---------- Data for processing ----------
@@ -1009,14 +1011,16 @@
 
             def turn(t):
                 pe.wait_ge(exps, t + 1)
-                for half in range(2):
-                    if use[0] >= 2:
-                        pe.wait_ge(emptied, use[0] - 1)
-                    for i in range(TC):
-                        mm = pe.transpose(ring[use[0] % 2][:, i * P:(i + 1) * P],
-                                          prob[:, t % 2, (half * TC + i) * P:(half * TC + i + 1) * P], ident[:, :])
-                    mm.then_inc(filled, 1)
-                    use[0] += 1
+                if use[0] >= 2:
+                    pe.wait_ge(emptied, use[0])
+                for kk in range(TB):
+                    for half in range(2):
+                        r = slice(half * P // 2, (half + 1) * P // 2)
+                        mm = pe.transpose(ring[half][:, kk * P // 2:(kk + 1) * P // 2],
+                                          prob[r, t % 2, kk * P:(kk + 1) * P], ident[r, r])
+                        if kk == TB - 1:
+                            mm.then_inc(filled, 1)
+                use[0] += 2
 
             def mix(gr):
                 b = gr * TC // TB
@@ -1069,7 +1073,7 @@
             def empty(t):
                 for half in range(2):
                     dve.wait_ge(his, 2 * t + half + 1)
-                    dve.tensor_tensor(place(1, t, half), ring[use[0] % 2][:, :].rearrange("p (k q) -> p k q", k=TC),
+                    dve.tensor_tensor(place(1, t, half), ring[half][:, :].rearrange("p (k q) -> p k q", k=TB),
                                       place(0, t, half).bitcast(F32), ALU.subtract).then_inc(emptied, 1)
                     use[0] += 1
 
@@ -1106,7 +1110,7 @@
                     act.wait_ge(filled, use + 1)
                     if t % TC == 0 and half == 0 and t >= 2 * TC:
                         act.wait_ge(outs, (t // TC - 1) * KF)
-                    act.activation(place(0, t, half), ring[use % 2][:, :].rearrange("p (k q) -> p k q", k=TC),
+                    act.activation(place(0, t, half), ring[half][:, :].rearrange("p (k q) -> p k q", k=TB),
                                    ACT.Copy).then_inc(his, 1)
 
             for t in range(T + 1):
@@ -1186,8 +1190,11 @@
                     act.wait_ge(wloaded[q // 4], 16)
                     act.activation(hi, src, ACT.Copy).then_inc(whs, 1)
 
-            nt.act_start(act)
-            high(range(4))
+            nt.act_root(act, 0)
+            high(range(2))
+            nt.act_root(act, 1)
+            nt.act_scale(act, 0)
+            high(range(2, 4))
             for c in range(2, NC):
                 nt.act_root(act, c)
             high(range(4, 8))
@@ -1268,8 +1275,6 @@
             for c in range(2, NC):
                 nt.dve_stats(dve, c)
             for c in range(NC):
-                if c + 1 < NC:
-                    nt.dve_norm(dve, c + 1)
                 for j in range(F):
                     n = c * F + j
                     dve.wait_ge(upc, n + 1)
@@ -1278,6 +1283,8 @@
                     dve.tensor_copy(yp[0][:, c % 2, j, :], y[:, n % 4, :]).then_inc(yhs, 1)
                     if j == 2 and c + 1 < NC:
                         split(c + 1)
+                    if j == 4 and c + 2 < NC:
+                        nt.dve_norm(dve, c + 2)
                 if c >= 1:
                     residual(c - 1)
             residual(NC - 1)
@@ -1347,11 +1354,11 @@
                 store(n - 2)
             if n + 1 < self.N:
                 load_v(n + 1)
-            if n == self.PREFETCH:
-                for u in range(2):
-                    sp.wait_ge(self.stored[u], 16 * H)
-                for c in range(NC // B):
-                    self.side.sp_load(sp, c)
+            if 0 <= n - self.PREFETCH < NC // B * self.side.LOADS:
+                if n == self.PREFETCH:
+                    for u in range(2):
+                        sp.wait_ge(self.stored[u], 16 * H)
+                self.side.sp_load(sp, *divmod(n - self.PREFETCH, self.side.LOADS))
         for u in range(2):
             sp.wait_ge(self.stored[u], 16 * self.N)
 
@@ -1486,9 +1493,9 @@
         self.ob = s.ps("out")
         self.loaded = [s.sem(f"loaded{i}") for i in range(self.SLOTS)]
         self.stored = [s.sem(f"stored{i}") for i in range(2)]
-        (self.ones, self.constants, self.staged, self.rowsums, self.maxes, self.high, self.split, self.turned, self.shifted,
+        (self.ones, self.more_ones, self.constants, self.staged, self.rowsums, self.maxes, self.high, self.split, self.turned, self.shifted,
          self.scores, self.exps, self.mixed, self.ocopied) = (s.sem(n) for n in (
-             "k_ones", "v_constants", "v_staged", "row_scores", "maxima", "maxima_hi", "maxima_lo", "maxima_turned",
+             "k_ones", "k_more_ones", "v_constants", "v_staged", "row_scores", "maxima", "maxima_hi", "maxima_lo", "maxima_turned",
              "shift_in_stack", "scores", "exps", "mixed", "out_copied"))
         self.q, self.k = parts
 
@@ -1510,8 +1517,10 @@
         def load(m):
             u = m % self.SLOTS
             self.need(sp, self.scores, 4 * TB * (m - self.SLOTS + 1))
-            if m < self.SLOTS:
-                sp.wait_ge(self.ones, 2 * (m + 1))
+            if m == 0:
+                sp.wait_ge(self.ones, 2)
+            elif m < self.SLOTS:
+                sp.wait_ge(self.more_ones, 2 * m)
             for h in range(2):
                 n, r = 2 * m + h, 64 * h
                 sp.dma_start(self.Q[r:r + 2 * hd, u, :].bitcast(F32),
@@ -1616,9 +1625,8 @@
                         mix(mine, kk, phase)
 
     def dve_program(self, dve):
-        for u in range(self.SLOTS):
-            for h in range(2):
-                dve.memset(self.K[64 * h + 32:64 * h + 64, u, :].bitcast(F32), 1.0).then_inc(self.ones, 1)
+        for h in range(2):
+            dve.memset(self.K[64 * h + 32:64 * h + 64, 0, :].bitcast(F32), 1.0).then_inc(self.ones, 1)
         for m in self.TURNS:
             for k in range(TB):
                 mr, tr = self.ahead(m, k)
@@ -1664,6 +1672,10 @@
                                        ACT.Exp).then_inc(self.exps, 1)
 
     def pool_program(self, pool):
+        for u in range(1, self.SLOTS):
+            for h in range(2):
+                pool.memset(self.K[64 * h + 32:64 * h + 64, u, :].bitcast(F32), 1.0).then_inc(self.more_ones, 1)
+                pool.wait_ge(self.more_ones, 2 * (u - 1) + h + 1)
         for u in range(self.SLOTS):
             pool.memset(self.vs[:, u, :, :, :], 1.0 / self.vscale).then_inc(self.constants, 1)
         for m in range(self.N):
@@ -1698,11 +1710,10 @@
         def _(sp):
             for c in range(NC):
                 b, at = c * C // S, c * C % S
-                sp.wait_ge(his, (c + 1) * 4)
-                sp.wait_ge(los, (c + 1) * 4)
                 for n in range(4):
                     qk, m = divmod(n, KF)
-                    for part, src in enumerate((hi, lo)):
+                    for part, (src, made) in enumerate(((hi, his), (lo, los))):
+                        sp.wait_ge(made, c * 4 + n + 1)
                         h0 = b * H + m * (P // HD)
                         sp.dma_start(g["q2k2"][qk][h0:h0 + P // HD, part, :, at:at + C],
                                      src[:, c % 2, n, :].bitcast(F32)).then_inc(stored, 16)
----------
* _Task requirements_: Which of the lines above hold the string "LOADS"? Copy each one.

* _Solution to this problem_:
+            if 0 <= n - self.PREFETCH < NC // B * self.side.LOADS:
+                self.side.sp_load(sp, *divmod(n - self.PREFETCH, self.side.LOADS))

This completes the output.